This show is fantastic. And having you in anything is just so exciting. Was The Boroughs an immediate yes?

Oh, god, yes. I read the script first, of course, but it seemed tailor-made for me. It’s exactly the kind of character I love, a strong one who’s self-determining. A lot of the characters I’ve played are further along in the journey toward saying what you think in the moment, just bolder. My memoir is called Dying of Politeness, which I was. [laughs] But Renee’s not dying of politeness.

I’ve seen basically everything you’ve done, and there are bits of the Geena we know and love in this character. There’s steamy Geena, there’s Thelma and Louise Geena, there’s fighter Geena. What was it like touching on those bits of what you’ve done over the years?

This show has the steamiest scenes I’ve ever done. I’m 70, so, you know, it was about time.

I don’t know, that Brad Pitt scene was up there.

Oh, hang on. That scene! How could I forget? [laughs]

But Renee is fully realized, she’s sexual, she’s funny, she’s a little weird, she’s all of the things. What is it about Renee that stood out to you?

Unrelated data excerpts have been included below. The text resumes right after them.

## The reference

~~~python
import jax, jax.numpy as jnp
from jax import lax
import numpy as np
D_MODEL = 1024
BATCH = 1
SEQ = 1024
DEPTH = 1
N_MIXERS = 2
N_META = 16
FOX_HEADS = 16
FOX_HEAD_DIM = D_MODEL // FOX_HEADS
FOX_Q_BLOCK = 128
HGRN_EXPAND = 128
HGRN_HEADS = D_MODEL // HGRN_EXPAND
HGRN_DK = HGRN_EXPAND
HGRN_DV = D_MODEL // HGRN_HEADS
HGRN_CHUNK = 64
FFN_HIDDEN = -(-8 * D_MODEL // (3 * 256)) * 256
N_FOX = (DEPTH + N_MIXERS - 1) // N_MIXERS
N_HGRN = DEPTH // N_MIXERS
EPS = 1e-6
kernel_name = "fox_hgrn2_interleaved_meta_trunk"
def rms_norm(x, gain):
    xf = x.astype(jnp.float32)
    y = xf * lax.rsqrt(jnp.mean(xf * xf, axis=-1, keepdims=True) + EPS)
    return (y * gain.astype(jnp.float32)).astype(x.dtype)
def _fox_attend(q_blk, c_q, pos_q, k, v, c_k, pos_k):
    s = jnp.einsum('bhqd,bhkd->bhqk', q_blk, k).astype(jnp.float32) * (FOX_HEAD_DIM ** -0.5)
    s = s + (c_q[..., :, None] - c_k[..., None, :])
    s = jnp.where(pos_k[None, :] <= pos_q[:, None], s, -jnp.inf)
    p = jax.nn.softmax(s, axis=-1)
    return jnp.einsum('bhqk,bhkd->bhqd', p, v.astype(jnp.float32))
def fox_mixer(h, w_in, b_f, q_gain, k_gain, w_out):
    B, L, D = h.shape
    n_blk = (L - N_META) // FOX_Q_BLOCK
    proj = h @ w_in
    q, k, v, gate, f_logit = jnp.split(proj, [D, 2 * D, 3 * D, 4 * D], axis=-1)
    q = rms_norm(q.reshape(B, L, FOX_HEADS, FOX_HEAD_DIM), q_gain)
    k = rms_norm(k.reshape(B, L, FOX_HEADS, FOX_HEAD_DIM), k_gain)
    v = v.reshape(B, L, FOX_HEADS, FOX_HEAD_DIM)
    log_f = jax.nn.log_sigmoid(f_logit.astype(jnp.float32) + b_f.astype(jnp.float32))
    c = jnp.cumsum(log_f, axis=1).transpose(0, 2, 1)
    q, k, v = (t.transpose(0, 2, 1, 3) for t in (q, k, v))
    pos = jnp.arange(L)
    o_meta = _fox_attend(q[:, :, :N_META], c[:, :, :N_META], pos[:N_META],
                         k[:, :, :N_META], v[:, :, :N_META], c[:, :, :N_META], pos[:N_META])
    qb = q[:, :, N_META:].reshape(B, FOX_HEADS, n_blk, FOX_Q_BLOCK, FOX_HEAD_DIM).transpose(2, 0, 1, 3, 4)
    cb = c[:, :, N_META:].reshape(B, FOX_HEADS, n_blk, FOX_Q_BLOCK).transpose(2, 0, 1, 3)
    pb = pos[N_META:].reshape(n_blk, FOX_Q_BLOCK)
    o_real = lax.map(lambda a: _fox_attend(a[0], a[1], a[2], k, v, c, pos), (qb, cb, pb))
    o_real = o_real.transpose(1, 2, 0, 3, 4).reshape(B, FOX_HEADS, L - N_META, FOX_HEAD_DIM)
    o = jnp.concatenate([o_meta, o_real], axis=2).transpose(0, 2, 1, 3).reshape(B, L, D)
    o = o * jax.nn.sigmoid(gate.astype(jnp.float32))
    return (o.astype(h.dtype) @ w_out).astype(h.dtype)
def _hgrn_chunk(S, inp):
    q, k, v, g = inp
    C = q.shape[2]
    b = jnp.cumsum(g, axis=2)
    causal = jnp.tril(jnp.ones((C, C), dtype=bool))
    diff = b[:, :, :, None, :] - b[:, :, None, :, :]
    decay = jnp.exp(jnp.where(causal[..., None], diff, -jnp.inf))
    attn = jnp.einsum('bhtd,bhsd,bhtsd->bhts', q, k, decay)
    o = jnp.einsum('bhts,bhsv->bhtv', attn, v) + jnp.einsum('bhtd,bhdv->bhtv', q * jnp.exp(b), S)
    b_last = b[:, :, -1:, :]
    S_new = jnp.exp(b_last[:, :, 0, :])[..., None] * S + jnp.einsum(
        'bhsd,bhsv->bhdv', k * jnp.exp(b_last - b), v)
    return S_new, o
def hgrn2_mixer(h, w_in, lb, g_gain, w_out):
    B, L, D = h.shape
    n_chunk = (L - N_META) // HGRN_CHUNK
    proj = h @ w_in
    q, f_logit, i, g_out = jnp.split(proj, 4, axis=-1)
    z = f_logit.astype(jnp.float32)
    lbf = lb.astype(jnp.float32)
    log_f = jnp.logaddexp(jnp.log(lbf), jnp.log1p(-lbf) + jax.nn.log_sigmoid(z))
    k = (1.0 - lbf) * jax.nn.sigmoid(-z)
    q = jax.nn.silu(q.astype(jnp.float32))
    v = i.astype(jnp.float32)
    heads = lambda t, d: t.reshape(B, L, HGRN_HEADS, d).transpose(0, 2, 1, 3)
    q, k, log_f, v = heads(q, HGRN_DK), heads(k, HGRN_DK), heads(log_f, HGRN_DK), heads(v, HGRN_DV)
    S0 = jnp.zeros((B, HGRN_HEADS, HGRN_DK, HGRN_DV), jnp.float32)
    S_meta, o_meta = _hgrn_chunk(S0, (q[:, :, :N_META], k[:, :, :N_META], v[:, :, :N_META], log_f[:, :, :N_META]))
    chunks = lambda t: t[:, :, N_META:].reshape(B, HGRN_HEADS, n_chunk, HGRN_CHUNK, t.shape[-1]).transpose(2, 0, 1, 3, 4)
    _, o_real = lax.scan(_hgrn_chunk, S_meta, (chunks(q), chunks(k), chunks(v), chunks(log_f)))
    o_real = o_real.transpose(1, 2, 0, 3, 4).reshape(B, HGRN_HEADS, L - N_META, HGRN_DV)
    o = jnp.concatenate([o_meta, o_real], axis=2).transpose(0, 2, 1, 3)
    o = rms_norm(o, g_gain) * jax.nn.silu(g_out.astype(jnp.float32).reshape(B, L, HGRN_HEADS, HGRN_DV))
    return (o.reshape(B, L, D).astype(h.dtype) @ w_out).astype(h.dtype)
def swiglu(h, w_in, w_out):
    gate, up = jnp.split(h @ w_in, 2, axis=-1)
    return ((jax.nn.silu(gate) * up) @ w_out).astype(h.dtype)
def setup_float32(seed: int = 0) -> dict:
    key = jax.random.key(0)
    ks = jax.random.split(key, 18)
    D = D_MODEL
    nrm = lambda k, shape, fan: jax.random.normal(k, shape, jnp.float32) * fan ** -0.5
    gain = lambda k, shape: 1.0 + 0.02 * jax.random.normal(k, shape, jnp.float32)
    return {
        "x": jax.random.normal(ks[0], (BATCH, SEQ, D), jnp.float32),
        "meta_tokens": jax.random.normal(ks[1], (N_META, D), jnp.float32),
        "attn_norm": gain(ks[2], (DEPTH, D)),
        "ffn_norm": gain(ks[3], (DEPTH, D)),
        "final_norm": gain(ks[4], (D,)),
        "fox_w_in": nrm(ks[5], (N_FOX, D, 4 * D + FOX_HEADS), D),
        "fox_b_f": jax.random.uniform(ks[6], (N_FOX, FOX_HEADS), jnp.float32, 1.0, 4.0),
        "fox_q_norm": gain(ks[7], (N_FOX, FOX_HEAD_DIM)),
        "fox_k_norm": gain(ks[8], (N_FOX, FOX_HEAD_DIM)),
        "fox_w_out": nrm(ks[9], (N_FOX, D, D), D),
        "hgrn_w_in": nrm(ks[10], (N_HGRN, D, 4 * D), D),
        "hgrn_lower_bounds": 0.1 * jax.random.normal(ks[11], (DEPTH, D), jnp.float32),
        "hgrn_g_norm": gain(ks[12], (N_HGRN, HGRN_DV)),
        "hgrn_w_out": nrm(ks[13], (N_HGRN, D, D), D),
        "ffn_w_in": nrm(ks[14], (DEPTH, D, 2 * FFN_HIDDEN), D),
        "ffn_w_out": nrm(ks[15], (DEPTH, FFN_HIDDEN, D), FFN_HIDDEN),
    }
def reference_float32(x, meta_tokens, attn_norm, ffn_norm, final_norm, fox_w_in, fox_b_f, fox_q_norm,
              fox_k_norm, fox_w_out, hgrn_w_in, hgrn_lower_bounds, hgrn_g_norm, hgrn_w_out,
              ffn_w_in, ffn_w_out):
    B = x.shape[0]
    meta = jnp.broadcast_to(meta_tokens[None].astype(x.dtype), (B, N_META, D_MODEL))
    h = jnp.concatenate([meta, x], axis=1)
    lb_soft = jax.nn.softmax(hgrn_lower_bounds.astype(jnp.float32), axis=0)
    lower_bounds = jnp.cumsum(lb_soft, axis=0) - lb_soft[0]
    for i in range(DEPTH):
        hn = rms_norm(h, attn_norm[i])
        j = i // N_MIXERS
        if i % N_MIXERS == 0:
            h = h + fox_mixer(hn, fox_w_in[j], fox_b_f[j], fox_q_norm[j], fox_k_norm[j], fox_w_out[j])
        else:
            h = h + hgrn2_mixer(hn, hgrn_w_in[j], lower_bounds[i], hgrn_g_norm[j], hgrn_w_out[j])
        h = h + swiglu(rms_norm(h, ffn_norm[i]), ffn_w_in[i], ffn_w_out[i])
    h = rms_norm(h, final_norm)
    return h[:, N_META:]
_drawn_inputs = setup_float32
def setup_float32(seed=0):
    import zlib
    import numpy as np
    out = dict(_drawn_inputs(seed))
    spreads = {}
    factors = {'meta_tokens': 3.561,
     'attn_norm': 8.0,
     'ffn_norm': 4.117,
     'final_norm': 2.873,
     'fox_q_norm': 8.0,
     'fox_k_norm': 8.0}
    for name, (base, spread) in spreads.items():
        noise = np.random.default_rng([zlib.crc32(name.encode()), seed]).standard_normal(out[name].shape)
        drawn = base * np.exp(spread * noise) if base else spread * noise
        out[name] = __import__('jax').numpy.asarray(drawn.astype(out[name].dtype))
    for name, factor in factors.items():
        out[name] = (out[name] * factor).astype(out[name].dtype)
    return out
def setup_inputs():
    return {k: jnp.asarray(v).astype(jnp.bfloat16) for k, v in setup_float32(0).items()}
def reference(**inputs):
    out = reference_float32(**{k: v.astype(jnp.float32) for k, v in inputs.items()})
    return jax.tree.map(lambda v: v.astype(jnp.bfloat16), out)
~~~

Exactly what you said, that she feels free to be herself, and she is herself. For me, the journey to becoming my real self has taken a long time, and Renee has found that. She definitely has, and has had a nice effect on herself all along.

There’s something in this story about the chasing of youth in our culture, and yet Renee doesn’t seem too afraid of getting older. Her getting older hasn’t changed who she is or what she wants to do.

Right, exactly. She does what she wants and knows what it is she wants to do. I’ve found something similar in my own life. You picture what you’re gonna be like when you’re 50, or what will I be like on New Year’s Eve 1999? When I was a little kid, I had this whole image in my head. I was going to have my hair in a French twist, be holding a cocktail, having fun, much more sophisticated than I was at the time. But my point is, you get to that age and you don’t feel different. It’s not like you’re actually different. It’s still you. So you’re like, oh, I thought this was gonna be weird. It’s just not.

What did you end up doing on New Year’s 1999?

I organized a fabulous party. We put platforms over somebody’s pool, had a tent, it was a costume ball. I had people come over and set up crafts to make masks, we all took ballroom dancing lessons. But then I hired ringers who knew how to dance really well to help us out. And we served breakfast at three o’clock.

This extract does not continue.